Breach and Attack Simulation and penetration testing are both approaches to security validation.

Penetration testing, which is most commonly performed by human ethical hackers, is focused on discovering and exploiting vulnerabilities in systems, networks and applications. BAS, on the other hand, is fully automated and used to simulate specific threats such as ransomware and test the effectiveness of security controls against them.

Picus Security’s approach to attack simulation means that simulating threats is practically risk-free.

Typically, simulations rely on agents deployed on specific endpoints in your environment.

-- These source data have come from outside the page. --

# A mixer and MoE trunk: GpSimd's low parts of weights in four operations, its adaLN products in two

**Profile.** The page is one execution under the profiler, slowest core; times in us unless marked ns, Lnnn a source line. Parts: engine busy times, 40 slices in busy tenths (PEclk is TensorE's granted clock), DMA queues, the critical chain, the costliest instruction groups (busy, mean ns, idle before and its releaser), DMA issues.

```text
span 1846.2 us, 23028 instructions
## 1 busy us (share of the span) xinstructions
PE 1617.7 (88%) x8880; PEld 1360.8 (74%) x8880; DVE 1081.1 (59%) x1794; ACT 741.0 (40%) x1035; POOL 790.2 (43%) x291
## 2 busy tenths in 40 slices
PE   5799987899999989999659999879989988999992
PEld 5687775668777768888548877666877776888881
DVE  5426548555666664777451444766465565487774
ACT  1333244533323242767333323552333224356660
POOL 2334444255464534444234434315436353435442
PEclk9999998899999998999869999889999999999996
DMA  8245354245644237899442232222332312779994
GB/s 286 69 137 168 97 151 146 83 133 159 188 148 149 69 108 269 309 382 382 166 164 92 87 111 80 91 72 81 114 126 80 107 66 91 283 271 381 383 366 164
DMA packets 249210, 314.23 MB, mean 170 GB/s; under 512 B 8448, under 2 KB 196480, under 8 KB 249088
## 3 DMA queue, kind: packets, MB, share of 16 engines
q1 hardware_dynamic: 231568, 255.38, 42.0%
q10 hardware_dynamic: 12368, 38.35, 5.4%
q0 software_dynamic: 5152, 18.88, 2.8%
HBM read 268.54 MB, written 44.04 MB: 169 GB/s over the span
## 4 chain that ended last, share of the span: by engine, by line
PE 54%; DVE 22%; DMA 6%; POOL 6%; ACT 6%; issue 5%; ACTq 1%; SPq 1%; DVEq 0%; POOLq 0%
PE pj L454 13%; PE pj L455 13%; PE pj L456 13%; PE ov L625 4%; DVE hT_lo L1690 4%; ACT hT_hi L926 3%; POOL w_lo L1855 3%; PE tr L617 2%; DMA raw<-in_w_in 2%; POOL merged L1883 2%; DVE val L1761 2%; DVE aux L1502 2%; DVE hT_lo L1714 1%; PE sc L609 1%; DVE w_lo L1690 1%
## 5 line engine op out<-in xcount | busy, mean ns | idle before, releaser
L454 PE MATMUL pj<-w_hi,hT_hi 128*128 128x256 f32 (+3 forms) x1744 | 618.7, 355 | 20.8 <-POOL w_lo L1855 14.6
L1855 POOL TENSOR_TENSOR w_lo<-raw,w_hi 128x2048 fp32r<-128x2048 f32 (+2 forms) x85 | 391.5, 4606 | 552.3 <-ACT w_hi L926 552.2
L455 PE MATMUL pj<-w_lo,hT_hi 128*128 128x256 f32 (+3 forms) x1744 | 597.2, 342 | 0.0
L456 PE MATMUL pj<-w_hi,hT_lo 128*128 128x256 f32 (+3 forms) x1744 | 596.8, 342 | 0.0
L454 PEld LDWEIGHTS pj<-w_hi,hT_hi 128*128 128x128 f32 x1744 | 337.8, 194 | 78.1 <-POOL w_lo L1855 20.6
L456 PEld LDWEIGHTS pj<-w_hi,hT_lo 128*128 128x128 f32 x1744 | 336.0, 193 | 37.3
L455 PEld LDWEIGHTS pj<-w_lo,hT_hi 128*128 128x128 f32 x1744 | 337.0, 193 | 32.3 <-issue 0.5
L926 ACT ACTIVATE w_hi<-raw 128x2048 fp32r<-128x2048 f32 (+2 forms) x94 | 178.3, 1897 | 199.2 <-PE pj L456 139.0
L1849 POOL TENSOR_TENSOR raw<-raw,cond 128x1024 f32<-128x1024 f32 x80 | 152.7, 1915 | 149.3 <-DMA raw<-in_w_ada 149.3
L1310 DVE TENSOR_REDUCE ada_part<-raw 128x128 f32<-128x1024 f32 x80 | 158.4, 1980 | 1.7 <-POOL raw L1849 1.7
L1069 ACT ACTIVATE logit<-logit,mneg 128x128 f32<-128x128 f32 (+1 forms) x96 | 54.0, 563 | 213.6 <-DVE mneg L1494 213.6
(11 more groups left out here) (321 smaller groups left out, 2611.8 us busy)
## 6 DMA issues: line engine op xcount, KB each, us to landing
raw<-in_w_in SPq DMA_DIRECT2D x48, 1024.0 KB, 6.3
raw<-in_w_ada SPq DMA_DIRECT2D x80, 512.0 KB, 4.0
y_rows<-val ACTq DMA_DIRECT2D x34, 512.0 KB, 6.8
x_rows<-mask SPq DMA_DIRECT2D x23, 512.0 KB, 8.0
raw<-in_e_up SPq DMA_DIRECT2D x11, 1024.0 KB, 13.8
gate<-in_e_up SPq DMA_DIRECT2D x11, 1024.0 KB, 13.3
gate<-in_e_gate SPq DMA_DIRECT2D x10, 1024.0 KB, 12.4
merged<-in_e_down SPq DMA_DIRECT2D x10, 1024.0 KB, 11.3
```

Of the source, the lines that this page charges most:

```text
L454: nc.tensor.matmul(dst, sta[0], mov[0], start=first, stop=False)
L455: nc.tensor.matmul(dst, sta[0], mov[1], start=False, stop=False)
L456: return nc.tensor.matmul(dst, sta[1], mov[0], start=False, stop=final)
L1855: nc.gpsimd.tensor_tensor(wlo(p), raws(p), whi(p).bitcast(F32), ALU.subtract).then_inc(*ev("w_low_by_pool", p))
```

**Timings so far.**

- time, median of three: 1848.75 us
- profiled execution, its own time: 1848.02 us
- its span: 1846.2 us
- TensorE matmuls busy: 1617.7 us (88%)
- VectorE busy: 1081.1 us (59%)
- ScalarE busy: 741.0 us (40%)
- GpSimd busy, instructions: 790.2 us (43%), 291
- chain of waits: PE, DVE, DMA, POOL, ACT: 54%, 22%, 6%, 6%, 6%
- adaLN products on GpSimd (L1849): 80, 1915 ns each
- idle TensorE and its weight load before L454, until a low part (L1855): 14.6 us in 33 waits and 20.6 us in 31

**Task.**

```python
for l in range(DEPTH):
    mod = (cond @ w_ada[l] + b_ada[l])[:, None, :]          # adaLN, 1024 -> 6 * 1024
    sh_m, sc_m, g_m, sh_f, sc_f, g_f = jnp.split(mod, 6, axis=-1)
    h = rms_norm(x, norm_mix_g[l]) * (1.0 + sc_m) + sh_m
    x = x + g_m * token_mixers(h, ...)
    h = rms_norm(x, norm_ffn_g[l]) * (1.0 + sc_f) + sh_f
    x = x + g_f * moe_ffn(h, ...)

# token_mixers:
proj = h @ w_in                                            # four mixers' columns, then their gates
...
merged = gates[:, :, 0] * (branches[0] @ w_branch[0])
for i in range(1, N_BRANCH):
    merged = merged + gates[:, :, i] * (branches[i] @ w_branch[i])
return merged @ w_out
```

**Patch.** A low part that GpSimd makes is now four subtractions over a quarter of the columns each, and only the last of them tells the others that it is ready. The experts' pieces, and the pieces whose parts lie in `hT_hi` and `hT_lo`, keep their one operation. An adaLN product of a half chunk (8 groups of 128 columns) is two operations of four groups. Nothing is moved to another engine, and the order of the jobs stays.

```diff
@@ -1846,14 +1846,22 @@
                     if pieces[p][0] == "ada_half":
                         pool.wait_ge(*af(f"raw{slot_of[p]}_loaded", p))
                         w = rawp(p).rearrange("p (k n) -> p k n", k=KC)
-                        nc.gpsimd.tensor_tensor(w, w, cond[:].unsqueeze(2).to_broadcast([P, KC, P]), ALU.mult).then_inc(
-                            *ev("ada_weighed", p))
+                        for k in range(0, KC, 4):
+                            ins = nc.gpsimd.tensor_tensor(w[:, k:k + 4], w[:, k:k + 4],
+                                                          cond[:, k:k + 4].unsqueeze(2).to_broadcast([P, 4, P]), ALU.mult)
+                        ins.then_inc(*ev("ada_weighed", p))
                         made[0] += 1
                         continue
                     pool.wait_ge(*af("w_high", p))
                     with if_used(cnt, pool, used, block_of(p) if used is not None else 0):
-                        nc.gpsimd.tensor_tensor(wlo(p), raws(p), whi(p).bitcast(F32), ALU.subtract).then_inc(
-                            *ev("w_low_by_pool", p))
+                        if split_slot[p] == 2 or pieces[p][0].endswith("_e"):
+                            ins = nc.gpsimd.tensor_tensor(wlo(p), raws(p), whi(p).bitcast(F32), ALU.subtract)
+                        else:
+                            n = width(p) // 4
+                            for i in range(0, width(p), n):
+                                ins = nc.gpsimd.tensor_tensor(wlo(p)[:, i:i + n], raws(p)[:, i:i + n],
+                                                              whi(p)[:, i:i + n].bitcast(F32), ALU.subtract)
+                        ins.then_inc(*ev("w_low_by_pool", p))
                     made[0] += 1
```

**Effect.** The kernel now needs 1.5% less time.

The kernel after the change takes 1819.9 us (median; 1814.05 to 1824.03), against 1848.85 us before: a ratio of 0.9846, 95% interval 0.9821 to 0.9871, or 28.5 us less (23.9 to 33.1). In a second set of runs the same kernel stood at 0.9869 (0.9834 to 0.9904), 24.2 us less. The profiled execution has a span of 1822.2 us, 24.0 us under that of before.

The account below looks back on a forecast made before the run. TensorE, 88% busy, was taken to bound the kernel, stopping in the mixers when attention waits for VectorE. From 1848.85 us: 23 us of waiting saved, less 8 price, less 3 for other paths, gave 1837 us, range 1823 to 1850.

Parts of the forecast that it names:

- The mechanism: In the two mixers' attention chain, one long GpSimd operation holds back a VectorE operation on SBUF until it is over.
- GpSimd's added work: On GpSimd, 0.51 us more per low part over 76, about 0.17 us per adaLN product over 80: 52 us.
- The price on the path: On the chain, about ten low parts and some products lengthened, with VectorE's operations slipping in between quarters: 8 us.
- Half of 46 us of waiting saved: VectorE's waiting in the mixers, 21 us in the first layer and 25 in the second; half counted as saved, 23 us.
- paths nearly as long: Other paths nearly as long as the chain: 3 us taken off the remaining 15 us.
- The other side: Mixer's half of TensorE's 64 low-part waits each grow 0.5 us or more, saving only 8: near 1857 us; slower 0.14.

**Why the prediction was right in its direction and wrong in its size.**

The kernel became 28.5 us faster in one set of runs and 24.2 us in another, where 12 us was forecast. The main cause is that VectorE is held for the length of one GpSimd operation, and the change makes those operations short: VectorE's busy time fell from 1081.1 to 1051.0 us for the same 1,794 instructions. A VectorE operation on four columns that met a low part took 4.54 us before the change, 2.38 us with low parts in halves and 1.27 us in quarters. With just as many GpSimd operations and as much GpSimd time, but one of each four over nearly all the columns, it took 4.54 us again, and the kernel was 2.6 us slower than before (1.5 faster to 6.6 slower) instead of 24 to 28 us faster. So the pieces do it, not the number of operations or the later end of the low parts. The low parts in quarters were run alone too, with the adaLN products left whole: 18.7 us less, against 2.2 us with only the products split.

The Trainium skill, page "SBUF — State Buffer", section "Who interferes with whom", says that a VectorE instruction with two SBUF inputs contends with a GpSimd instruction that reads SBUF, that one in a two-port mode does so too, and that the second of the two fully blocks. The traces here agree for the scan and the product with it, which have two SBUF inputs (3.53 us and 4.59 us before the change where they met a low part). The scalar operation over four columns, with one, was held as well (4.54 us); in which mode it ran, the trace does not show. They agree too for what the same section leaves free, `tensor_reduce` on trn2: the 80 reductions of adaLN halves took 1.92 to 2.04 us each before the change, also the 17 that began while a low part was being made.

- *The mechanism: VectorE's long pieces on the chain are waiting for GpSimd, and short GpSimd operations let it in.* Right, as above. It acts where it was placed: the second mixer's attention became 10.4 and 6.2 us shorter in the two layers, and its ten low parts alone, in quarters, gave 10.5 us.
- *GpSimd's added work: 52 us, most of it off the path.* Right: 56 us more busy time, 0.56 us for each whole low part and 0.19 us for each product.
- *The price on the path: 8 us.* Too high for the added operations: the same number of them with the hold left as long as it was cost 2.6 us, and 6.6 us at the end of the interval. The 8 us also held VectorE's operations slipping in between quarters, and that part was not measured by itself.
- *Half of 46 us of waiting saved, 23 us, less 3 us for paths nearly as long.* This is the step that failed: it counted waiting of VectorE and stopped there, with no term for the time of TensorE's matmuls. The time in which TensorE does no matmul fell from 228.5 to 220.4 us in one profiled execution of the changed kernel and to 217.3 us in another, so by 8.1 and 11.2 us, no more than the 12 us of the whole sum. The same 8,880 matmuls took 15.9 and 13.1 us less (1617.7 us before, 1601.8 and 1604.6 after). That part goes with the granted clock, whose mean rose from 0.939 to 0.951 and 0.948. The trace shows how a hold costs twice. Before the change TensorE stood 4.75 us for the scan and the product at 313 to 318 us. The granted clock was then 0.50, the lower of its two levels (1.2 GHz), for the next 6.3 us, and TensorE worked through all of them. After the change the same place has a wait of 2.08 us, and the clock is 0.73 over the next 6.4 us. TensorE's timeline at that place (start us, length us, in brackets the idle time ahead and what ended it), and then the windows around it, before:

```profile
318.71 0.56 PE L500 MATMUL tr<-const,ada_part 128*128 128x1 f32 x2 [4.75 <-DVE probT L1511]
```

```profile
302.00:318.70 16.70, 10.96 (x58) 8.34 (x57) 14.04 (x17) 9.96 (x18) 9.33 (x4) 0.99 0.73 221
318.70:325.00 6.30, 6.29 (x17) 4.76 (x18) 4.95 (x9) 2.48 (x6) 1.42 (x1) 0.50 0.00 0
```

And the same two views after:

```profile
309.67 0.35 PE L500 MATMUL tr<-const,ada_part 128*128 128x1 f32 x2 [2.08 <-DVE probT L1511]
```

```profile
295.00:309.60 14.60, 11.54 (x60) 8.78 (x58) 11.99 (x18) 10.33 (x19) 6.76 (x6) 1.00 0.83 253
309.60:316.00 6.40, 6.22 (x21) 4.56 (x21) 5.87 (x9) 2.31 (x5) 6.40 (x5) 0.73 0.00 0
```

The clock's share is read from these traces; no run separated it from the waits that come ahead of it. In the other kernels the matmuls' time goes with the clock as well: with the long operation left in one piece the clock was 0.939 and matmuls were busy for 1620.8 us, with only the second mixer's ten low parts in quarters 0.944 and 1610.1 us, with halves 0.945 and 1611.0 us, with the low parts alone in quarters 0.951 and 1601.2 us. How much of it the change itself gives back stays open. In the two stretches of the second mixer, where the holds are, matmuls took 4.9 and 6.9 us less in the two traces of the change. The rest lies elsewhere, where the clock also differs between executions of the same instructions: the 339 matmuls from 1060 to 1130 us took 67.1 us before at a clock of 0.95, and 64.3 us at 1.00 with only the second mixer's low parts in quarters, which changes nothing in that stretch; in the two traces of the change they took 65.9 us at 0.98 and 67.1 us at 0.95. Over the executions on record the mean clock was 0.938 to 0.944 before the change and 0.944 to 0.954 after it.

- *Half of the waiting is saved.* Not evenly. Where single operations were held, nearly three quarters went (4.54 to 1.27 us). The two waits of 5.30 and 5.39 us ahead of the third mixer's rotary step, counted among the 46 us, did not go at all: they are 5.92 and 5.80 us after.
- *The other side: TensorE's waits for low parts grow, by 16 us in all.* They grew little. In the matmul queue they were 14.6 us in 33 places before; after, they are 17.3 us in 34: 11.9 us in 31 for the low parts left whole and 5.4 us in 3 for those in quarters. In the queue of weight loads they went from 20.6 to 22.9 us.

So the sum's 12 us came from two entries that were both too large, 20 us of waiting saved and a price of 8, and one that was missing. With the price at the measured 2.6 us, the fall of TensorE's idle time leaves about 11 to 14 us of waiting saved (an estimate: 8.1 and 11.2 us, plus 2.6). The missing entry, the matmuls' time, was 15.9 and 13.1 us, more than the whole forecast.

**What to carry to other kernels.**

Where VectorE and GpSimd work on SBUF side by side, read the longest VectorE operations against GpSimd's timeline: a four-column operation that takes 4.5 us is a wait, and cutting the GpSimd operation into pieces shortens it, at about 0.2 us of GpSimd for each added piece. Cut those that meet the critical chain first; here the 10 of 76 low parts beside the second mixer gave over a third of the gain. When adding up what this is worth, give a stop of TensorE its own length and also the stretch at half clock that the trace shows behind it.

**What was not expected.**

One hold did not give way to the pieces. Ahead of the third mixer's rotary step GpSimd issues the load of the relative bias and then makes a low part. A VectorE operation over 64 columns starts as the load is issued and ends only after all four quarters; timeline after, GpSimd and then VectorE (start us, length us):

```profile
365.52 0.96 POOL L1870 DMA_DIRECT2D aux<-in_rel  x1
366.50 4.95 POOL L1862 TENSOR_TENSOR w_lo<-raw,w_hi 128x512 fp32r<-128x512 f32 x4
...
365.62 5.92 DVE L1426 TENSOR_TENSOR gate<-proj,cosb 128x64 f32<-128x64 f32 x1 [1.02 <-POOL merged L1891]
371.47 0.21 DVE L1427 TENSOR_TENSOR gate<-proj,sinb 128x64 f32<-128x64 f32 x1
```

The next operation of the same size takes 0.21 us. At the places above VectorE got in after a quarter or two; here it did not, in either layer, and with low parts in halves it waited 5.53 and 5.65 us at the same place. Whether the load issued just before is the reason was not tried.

They allow for a wide range of attack techniques to be simulated. The attack simulations are completely safe and do not target and alter production systems.

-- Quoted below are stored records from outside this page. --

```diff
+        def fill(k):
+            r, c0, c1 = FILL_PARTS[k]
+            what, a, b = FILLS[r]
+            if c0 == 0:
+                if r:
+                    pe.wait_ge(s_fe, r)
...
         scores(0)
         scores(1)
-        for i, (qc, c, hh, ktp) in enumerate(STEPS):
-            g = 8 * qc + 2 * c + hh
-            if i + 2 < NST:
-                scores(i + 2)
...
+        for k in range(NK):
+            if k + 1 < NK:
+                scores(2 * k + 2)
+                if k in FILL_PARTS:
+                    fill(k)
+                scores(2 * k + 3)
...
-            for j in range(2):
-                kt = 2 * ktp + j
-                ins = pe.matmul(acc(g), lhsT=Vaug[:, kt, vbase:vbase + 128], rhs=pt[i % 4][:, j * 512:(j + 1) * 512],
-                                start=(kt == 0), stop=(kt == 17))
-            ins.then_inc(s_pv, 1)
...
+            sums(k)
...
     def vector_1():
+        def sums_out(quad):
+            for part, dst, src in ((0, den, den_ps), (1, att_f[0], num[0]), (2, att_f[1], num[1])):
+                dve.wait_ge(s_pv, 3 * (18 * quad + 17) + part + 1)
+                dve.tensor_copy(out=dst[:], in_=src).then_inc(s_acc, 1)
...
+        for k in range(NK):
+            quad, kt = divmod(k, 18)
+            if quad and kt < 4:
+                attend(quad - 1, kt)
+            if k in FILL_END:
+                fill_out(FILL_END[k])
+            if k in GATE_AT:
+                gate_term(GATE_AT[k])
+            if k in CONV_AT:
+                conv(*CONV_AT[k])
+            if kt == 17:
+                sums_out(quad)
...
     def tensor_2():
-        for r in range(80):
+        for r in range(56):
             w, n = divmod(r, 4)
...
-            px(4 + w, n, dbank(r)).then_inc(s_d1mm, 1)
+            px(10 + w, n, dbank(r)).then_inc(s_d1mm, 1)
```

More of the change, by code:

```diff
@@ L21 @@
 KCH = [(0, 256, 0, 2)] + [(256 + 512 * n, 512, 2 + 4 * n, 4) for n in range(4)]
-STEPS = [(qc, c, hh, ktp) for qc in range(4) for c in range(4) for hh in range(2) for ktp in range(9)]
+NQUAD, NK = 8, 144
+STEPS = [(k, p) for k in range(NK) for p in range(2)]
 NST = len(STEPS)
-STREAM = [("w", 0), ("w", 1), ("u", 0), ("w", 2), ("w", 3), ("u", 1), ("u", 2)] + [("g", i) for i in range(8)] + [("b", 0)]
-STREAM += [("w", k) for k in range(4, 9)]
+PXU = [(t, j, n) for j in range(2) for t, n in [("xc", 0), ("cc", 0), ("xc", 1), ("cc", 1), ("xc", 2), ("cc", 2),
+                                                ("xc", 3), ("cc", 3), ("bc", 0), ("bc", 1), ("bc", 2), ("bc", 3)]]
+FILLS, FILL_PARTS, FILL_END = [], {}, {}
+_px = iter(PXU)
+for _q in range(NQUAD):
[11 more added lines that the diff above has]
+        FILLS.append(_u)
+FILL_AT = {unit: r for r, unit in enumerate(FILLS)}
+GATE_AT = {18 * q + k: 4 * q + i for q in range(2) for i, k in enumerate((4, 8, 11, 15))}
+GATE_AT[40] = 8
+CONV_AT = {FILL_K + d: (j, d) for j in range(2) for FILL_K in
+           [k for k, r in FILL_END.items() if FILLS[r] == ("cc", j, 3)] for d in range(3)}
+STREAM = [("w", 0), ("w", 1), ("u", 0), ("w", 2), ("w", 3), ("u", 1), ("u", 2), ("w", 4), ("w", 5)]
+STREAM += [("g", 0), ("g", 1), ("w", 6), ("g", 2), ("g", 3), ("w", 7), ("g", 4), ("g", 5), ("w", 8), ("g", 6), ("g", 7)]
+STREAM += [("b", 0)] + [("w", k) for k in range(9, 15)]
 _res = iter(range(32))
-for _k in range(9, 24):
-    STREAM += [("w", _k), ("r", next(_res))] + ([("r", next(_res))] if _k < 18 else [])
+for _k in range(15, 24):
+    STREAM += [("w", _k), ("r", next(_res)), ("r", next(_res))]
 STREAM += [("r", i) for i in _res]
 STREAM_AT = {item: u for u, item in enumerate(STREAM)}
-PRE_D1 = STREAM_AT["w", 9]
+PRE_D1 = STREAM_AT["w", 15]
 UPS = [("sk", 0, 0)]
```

Security control validation describes the process of testing and optimizing cyber security controls. With security control validation, security teams can measure the effectiveness of prevention and detection controls and understand if they provide coverage against the latest cyber threats.  Proactive identification of threat coverage and visibility gaps enables security teams to address exposures before attackers can exploit them.

Ever-evolving attack techniques and constant changes in IT environments mean security control validation is essential to quantify cyber risk and optimize threat readiness. Only by validating controls consistently can security teams keep pace with the latest threats and discover gaps before attackers do.

In order to keep pace with the evolving threat landscape and changes in IT, security control validation should be performed regularly. At a minimum, validation should be performed weekly as well as in response to new emerging threats and configuration changes to prevention and detection security controls.

Traditional security assessments such as vulnerability scanning and penetration testing are focused on the discovery of vulnerabilities and misconfigurations in networks, systems and applications. The purpose of security control validation assessments is not to Identify vulnerabilities but instead validate the effectiveness of security controls to prevent and detect cyber attacks.

To comply with the latest information and data security regulations and standards, organizations must proactively test the effectiveness of security controls and processes. In Europe, The General Data Protection Regulation (GDPR) states that organizations should have a process for regularly testing, assessing and evaluating the effectiveness of technical and organizational measures. ISO-27001, the PCI DSS, and frameworks such as NIST 800-53 also have similar requirements.

To reduce cyber risk, security teams should validate as many network and endpoint security controls as possible. Many organizations start by validating the ability of prevention controls such as firewalls, intrusion prevention systems, and antivirus to block network infiltration and email threats. Validation of EDR and SIEM provides additional assurance by assessing detection capabilities, such as whether detection rules reliably generate alerts when specific adversary behaviors are identified.